Report every line of the data where the string "written" appears.

Data in this exercise Start Marker

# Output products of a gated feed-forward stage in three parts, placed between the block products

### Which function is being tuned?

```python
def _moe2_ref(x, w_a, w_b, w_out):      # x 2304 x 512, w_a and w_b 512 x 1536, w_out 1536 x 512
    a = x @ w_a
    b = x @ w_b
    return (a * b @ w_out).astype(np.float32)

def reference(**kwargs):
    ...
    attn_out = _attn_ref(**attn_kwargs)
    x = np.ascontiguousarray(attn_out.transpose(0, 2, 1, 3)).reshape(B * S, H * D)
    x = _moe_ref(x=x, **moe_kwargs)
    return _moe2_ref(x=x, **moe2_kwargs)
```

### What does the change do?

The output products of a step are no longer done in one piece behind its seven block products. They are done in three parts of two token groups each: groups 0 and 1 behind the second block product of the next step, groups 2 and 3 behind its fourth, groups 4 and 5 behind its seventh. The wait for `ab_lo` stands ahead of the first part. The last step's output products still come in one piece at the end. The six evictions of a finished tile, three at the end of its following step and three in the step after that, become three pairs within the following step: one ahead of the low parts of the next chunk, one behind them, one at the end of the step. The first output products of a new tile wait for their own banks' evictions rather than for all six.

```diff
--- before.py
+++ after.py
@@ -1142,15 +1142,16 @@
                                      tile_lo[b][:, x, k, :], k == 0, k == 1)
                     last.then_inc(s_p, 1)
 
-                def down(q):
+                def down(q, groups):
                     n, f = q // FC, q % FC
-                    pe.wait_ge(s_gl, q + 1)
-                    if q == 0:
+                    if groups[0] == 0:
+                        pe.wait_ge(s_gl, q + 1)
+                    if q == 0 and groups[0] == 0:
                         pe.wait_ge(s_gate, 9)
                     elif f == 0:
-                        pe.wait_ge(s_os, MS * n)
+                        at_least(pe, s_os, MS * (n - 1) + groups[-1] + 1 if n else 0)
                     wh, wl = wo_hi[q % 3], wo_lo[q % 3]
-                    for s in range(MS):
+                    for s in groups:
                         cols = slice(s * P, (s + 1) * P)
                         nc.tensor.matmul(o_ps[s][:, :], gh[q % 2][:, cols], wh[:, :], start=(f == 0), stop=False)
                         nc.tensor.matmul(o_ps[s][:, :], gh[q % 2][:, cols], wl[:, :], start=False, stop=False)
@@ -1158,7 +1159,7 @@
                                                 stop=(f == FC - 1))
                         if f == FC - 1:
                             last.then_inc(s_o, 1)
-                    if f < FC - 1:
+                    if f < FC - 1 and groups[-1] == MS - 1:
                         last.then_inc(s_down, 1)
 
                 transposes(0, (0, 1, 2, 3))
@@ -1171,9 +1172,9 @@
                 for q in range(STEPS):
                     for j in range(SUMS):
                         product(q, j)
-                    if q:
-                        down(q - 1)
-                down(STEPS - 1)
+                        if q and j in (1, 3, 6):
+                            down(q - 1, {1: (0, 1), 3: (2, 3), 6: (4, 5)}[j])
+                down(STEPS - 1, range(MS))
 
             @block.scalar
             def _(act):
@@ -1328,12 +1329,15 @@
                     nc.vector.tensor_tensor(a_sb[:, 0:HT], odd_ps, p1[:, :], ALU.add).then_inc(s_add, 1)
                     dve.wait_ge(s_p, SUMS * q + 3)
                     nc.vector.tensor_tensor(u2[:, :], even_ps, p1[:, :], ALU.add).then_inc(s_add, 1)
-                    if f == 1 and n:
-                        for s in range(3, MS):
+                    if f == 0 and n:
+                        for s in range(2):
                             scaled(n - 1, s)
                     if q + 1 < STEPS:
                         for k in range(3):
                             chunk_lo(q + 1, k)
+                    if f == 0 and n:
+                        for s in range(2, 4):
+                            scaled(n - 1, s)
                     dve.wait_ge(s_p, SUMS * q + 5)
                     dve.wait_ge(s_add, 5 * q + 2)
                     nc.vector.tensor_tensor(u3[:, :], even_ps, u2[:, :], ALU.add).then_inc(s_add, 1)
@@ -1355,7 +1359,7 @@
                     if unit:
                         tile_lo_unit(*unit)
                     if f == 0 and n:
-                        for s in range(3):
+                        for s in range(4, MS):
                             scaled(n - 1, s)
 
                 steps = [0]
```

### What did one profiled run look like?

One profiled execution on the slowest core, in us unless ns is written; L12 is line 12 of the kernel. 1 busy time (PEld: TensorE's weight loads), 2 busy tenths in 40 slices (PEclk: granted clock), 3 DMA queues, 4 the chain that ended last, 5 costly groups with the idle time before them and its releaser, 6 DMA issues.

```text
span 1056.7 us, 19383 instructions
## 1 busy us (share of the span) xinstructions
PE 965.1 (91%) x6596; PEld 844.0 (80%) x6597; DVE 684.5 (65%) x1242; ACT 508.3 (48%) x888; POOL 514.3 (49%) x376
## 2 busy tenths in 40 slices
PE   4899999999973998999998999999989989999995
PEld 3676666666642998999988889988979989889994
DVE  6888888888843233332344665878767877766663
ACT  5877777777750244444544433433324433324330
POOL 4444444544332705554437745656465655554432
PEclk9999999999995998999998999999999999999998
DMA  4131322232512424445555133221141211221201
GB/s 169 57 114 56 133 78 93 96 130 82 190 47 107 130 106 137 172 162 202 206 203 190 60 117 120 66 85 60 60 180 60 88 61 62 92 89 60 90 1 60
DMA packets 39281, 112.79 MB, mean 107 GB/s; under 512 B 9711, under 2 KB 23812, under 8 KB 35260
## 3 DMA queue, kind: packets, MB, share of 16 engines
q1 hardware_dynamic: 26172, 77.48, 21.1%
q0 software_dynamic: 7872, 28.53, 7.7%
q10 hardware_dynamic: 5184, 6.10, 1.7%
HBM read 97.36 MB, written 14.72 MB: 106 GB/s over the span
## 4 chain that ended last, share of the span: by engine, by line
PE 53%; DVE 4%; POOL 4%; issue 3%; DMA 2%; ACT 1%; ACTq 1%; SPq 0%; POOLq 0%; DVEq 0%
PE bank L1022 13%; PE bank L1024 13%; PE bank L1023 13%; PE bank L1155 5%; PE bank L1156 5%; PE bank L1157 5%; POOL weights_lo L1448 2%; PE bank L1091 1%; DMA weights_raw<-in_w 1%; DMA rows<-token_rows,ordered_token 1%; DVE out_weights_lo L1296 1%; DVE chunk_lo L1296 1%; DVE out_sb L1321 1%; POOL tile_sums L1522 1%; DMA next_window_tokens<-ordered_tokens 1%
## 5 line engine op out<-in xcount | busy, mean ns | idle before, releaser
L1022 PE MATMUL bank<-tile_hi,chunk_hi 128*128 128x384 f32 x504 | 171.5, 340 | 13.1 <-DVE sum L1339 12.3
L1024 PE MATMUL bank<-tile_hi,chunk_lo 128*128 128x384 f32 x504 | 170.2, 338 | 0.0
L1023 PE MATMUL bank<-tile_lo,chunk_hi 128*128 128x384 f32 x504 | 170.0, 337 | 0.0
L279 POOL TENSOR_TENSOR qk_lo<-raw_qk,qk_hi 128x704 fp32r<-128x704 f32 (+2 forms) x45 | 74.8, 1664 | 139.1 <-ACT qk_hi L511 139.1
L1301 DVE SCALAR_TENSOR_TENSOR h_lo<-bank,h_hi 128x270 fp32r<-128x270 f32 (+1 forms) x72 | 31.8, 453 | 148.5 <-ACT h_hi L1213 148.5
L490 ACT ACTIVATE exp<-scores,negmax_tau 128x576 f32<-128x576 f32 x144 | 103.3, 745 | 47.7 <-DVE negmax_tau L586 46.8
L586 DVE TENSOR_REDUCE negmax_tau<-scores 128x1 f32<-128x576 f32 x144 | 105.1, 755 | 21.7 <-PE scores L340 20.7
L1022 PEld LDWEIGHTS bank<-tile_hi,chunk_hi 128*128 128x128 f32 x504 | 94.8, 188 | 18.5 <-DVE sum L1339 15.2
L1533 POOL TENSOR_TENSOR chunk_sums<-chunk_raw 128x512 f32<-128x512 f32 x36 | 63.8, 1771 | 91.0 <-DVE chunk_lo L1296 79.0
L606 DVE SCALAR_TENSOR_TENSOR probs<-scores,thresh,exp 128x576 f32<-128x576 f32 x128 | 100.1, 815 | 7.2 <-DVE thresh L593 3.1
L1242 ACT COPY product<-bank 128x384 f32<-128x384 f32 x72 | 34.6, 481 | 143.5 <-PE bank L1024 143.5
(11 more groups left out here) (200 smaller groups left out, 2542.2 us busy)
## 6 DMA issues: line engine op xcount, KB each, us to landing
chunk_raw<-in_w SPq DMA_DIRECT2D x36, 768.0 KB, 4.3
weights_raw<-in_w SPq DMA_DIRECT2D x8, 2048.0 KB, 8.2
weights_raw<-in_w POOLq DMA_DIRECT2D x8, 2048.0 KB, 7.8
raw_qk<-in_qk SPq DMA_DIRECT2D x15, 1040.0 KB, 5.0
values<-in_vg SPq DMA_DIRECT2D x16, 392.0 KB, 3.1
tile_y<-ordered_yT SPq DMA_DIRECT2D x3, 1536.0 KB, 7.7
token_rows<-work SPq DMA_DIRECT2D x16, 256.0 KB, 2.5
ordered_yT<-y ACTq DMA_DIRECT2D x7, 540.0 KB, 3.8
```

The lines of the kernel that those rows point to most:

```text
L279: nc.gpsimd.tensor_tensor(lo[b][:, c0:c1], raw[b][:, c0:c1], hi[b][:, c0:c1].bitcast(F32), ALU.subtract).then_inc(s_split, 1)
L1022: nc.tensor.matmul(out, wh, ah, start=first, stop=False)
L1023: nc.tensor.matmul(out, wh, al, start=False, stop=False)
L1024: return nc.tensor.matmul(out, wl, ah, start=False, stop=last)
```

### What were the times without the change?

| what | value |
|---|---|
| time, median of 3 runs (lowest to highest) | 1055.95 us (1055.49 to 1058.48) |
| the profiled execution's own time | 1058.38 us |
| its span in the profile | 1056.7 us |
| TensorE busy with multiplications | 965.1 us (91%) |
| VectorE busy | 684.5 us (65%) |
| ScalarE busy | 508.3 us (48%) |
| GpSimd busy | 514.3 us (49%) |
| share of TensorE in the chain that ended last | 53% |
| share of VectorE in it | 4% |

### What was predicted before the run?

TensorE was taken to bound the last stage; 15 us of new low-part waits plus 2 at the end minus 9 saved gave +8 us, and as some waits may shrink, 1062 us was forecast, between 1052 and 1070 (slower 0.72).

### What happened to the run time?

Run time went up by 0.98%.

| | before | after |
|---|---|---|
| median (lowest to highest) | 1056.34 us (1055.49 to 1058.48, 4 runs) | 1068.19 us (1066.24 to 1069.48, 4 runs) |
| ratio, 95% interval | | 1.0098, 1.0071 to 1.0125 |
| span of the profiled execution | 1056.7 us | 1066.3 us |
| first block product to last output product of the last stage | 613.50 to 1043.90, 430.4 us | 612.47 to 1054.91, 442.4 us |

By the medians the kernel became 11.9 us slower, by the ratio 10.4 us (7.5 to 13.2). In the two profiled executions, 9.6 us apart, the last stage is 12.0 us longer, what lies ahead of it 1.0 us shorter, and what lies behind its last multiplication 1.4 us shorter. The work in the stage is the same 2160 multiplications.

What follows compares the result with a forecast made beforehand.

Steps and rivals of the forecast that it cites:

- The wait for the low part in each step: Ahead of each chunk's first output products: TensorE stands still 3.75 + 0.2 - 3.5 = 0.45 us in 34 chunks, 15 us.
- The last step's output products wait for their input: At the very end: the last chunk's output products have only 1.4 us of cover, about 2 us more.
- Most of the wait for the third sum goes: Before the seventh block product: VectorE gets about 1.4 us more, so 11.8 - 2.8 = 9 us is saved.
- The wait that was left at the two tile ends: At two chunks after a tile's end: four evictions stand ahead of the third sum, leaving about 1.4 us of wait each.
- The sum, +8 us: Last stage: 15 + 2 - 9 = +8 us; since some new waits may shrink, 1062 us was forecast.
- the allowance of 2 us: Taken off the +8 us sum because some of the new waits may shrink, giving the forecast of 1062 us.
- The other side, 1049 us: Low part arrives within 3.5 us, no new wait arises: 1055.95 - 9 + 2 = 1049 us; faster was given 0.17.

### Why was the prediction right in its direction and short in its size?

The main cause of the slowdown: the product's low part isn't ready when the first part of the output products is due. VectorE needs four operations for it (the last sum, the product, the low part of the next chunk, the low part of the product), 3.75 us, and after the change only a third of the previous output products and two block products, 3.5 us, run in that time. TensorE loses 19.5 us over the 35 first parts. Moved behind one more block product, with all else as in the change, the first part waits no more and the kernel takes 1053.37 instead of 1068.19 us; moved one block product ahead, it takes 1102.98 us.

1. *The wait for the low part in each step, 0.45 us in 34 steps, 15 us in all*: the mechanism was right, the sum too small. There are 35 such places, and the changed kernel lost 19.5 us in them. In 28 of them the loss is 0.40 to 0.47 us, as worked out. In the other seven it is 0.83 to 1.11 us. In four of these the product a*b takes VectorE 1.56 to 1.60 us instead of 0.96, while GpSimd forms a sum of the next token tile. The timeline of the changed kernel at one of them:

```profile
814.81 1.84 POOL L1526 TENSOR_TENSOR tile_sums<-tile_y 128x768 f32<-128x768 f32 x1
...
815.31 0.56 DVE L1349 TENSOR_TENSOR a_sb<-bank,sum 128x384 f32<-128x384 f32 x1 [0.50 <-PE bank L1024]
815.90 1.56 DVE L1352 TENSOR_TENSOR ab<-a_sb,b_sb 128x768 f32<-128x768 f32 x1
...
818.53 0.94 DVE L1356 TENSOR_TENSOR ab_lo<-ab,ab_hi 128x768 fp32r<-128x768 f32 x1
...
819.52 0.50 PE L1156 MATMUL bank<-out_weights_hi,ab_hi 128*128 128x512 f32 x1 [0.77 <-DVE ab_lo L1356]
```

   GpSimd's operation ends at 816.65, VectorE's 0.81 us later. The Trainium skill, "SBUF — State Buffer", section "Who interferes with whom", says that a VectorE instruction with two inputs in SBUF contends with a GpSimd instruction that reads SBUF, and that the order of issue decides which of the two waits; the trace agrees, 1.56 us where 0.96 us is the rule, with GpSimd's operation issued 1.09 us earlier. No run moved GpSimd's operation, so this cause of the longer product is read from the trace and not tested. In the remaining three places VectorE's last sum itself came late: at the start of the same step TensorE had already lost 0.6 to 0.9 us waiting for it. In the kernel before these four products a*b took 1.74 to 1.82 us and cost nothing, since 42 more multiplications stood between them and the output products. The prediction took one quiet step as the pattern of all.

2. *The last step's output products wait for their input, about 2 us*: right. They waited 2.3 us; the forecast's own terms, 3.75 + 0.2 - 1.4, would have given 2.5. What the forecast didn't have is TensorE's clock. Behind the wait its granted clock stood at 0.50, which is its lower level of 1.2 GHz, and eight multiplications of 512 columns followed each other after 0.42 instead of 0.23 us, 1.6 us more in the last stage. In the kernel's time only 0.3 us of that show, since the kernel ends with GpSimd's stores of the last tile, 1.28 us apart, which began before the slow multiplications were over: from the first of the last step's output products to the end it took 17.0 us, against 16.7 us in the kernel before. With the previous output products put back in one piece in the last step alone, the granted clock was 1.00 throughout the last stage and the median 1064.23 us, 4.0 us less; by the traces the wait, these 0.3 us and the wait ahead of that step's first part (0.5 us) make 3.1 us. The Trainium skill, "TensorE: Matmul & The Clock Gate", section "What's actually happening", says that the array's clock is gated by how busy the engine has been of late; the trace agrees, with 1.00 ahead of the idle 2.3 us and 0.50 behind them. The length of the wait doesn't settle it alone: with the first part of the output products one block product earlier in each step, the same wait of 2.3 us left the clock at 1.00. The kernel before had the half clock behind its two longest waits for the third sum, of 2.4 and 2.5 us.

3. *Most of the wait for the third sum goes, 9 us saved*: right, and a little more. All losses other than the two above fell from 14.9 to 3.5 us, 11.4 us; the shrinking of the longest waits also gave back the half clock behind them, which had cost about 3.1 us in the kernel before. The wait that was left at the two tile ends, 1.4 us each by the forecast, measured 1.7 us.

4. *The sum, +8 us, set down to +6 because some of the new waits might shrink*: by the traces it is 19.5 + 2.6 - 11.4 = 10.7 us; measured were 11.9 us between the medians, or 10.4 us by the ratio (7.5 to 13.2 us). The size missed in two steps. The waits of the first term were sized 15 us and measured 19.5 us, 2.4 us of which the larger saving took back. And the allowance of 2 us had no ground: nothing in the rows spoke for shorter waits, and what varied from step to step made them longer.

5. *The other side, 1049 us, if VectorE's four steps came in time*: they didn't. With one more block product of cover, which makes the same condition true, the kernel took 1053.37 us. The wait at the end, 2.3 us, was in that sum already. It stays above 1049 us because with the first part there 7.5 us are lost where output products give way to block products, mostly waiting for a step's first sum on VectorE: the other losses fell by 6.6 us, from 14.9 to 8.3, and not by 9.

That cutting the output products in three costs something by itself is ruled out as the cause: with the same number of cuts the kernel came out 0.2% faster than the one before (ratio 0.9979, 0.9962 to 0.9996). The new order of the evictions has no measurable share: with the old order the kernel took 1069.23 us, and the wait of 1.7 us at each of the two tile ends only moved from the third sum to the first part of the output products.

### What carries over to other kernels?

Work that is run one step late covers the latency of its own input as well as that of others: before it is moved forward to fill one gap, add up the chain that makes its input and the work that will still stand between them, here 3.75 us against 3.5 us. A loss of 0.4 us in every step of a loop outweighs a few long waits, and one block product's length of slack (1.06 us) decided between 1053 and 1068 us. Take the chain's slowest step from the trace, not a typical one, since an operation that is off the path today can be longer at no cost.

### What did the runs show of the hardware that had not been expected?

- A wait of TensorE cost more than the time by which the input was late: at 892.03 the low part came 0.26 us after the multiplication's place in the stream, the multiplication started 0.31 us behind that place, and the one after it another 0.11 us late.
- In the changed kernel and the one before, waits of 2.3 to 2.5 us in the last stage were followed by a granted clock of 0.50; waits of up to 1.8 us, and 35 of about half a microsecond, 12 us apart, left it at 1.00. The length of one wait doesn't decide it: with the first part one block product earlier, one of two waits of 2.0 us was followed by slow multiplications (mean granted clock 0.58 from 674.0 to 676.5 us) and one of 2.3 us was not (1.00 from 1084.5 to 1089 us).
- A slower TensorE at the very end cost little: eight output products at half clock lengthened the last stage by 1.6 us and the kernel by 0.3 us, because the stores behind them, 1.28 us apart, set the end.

Data in this exercise End Marker

Finished exercise →
One profiled execution on the slowest core, in us unless ns is written; L12 is line 12 of the kernel. 1 busy time (PEld: TensorE's weight loads), 2 busy tenths in 40 slices (PEclk: granted clock), 3 DMA queues, 4 the chain that ended last, 5 costly groups with the idle time before them and its releaser, 6 DMA issues.
HBM read 97.36 MB, written 14.72 MB: 106 GB/s over the span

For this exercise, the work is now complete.